Bug 34874 - XMLLayout and HTMLLayout do not detect use of incompatible encoding

Summary: XMLLayout and HTMLLayout do not detect use of incompatible encoding

Status:	RESOLVED WONTFIX

Alias:	None

Product:	Log4j - Now in Jira
Classification:	Unclassified
Component:	Layout (show other bugs)
Version:	1.3alpha
Hardware:	Other other

Importance:	P2 normal
Target Milestone:	---
Assignee:	log4j-dev

URL:
Keywords:

Depends on:
Blocks:

Reported:	2005-05-11 22:30 UTC by Curt Arnold
Modified:	2007-08-10 15:19 UTC (History)
CC List:	0 users

Attachments
Add an attachment (proposed patch, testcase, etc.)

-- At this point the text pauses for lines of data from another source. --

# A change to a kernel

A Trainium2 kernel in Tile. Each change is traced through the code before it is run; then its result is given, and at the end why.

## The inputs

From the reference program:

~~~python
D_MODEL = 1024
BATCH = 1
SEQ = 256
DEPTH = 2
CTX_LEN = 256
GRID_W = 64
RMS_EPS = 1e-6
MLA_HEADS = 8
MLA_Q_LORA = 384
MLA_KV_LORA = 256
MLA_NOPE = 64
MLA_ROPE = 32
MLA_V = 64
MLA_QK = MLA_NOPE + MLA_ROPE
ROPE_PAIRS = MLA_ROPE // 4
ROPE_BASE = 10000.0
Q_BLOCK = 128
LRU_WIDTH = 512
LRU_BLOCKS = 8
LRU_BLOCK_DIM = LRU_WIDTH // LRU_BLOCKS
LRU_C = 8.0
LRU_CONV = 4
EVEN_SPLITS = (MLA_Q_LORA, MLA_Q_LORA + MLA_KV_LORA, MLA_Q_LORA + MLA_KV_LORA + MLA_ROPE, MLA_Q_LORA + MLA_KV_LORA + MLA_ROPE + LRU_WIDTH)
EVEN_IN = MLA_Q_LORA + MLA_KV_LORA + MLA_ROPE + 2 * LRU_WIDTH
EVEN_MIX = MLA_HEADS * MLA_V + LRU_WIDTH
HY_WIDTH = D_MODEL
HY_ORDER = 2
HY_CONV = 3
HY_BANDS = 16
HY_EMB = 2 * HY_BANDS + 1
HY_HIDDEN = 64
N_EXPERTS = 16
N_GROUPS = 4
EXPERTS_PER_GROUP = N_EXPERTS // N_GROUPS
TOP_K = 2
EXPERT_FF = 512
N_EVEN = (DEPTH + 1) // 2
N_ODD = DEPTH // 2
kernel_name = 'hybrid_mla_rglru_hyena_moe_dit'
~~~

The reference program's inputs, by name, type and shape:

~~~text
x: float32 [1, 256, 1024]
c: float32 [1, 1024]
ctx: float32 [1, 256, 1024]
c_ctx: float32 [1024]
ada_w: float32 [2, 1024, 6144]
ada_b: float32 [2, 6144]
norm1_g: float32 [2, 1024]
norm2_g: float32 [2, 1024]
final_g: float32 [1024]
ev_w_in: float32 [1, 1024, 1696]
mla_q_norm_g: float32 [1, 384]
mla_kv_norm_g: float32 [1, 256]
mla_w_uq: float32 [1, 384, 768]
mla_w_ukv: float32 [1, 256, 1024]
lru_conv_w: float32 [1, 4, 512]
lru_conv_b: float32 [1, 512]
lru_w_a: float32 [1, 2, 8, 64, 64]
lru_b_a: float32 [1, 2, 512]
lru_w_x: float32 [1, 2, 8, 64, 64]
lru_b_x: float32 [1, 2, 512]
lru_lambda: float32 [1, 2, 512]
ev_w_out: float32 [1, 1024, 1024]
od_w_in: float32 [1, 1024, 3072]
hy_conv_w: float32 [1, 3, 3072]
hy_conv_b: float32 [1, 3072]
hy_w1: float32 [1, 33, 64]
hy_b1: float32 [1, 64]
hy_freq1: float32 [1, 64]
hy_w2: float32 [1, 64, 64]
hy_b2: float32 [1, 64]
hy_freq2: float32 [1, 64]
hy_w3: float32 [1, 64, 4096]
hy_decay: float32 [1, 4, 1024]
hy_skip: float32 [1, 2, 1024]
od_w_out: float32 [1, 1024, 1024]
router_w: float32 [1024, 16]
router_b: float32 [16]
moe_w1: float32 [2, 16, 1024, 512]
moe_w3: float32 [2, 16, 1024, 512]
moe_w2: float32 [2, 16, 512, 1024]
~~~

Note You need to log in before you can comment on or make changes to this bug.

Description Curt Arnold 2005-05-11 22:30:51 UTC

XMLLayout and HTMLLayout assume that the encoding of any associated writer is either UTF-8 or 
UTF-16.  If an encoding is not explicitly specified in the appender, the default platform encoding will be 
used which is highly unlikely to be UTF-8 or UTF-16 on Windows.  A mismatch in encoding will result in 
non-wellformed XML documents if a non-US-ASCII character is emitted in the log.

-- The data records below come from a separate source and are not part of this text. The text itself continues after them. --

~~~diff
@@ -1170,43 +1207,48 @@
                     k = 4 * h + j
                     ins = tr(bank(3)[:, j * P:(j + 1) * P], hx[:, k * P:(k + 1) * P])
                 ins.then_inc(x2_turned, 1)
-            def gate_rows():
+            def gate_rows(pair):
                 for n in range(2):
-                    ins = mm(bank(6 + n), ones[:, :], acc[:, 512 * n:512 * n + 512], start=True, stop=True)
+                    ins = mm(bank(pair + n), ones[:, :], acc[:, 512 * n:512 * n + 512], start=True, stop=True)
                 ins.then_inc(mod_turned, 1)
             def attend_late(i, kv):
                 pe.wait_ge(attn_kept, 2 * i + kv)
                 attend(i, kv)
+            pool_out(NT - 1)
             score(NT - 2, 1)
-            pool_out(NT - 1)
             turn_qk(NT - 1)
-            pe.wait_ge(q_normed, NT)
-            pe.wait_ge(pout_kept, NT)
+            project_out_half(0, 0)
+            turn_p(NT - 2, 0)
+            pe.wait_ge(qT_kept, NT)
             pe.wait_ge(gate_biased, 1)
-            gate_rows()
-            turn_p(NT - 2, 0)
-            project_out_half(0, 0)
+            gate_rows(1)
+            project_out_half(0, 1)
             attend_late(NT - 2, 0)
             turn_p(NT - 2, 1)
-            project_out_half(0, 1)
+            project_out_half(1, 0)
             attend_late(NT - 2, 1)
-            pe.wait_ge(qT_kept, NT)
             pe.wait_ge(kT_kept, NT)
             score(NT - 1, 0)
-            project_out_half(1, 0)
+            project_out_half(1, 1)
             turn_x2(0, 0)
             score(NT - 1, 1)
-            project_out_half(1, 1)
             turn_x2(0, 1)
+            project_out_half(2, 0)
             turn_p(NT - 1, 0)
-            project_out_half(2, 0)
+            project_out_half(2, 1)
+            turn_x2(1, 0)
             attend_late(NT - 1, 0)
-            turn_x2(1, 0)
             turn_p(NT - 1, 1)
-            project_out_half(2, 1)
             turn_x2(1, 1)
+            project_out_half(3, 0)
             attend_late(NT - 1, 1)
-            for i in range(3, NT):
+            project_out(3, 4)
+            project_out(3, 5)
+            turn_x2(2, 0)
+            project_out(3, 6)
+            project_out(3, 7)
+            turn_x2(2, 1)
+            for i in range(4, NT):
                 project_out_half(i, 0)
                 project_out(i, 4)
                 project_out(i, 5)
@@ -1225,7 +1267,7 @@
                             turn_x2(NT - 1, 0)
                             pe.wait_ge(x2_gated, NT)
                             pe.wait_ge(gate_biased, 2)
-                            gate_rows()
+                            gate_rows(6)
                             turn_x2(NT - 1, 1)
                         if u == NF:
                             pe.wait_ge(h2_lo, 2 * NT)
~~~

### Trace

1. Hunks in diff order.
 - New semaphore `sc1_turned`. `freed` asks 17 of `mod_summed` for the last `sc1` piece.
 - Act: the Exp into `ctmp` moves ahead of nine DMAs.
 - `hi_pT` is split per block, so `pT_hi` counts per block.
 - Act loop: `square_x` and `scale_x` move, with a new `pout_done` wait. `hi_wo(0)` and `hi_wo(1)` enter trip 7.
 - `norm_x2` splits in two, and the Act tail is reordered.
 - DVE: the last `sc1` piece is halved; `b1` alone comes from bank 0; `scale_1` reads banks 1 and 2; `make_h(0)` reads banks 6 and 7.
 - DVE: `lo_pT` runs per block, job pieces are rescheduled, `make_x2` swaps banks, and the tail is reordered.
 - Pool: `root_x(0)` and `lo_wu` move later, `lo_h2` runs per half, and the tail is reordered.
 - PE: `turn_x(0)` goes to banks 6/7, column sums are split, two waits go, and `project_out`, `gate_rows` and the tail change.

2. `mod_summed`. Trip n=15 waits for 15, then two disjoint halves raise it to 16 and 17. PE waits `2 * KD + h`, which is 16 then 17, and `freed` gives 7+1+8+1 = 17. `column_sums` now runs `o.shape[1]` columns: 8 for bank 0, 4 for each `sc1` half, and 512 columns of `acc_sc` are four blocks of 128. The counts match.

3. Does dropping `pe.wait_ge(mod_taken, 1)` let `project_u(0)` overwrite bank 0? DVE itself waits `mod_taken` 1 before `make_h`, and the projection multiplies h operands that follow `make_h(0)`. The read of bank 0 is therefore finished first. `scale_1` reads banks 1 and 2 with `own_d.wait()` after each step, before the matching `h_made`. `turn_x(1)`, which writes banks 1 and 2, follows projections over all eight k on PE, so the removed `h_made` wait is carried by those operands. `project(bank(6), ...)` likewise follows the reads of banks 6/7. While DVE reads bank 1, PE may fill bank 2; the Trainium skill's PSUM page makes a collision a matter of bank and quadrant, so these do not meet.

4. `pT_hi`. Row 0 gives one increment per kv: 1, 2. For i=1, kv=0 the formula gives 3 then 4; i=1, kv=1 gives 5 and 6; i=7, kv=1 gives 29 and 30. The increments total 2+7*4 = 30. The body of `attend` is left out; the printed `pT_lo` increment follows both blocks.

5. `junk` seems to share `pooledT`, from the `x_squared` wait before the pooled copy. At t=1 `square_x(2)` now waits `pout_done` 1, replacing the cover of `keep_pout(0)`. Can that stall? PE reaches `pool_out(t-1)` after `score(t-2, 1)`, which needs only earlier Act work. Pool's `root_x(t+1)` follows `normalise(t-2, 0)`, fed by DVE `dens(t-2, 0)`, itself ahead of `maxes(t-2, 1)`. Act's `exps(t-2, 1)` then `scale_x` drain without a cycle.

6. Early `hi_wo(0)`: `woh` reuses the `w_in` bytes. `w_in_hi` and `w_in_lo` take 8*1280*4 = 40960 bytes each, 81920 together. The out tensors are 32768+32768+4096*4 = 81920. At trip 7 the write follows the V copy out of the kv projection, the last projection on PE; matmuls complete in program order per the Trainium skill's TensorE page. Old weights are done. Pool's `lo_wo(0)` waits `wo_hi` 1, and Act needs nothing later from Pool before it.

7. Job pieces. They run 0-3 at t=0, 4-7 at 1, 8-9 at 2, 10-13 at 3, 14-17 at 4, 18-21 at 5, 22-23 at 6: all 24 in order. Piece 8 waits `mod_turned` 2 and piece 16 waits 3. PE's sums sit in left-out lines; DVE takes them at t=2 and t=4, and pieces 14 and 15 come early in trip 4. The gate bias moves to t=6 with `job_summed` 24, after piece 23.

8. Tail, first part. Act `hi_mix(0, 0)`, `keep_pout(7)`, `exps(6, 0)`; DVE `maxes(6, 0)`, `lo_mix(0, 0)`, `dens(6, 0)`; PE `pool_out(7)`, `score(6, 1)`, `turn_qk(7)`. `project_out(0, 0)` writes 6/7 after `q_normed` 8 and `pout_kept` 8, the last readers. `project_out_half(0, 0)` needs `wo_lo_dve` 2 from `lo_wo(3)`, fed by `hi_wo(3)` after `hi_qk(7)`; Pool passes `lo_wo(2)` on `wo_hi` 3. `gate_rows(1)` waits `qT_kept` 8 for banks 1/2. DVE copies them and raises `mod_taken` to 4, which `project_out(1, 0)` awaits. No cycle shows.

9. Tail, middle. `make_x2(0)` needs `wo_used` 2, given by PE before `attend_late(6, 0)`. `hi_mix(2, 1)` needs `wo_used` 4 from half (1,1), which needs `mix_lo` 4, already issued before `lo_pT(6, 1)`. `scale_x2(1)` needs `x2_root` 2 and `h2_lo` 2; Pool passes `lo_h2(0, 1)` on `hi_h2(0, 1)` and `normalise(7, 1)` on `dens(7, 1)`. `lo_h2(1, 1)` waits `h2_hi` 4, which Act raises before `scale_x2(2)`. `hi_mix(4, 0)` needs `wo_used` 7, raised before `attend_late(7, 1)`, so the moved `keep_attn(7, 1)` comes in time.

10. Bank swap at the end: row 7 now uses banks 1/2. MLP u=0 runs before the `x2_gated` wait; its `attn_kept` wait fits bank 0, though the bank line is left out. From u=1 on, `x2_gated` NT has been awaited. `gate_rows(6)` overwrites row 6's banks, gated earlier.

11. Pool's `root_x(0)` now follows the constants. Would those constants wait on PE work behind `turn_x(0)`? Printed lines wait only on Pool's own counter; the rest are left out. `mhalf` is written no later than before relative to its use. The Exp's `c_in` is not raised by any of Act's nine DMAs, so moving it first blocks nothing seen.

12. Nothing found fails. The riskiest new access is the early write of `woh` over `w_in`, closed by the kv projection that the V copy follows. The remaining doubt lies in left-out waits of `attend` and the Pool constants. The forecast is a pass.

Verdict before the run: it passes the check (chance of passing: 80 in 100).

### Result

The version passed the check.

The proposed resolution is to add a new interface

interface EncodingSensitiveLayout {
    /*  @return encoding selected by layout  */ 
    String setEncoding(final String proposedEncoding);
}

to be implemented by XMLLayout and HTMLLayout.  In  the WriterAppender.activateOptions, if the 
layout supported EncodingSensitiveLayout, it would be passed the proposed encoding and would have a 
chance to either modify its behavior to be consistent with that encoding or to override the choice of 
encoding.

Comment 1 Curt Arnold 2007-08-10 15:19:50 UTC

Added a notice to the javadoc for XMLLayout and HTMLLayout to use UTF-8 or UTF-16 encoding or risk 
corrupted documents (for log4j 1.2).  Will not fix in log4j 1.3.  log4j 2.0 will have a distinct support for 
byte (as opposed to character) layouts, so should not be a problem for it.  The proposed solution was an 
attempt to work-around the lack of a direct byte layout mechanism.